Once you find the line with "The pass confirms" in the entries below, return exactly every line from it through the line with "## Why change 1 failed".
──────────────────────────────
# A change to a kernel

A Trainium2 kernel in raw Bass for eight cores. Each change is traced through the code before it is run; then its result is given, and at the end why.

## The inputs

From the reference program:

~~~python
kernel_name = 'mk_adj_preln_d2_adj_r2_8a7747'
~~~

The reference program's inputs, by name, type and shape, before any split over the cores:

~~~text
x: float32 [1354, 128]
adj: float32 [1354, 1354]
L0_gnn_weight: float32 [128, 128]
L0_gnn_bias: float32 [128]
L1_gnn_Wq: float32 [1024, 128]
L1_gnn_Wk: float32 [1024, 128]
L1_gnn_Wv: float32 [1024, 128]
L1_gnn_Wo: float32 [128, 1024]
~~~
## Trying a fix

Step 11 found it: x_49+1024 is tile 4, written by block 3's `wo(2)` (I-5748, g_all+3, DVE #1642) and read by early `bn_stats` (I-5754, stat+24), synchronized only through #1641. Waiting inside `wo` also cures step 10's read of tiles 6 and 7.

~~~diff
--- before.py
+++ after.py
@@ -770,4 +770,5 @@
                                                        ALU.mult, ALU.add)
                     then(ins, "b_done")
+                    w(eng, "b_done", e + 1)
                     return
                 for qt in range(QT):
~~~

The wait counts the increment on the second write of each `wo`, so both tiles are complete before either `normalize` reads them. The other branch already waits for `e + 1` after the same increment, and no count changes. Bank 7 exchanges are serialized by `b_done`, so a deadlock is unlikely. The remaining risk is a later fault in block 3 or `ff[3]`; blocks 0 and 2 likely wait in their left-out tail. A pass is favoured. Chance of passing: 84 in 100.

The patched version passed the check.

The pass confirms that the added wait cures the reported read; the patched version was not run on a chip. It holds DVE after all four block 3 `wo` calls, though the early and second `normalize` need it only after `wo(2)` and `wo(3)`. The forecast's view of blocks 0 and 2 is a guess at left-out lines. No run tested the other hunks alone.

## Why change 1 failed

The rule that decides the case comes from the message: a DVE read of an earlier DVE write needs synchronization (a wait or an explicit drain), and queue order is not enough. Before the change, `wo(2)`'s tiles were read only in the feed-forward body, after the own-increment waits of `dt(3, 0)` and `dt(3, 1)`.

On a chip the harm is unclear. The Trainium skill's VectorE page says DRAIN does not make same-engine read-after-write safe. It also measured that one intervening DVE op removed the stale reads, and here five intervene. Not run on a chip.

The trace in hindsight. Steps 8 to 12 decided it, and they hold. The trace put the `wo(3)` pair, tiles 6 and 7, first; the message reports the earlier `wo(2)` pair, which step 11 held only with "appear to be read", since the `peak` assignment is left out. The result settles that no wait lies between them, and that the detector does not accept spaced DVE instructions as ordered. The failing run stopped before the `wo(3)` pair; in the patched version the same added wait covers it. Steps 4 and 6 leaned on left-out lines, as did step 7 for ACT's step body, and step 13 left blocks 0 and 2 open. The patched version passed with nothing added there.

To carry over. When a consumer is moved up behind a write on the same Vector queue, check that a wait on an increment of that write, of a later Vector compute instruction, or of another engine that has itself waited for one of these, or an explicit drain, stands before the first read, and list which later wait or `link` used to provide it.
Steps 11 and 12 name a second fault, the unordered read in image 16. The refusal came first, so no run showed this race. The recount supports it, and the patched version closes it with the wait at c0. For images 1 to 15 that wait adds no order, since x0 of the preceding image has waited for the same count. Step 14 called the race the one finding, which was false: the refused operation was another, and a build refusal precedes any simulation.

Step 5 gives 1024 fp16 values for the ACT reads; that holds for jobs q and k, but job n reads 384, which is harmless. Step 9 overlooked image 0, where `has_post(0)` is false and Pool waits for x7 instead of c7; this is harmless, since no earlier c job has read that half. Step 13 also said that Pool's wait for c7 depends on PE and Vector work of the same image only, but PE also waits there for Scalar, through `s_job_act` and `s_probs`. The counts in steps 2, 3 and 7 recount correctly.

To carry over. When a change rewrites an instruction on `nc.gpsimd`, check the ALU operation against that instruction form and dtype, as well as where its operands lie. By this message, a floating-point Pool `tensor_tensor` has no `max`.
──────────────────────────────
> _Response to the exercise_
The pass confirms that the added wait cures the reported read; the patched version was not run on a chip. It holds DVE after all four block 3 `wo` calls, though the early and second `normalize` need it only after `wo(2)` and `wo(3)`. The forecast's view of blocks 0 and 2 is a guess at left-out lines. No run tested the other hunks alone.

## Why change 1 failed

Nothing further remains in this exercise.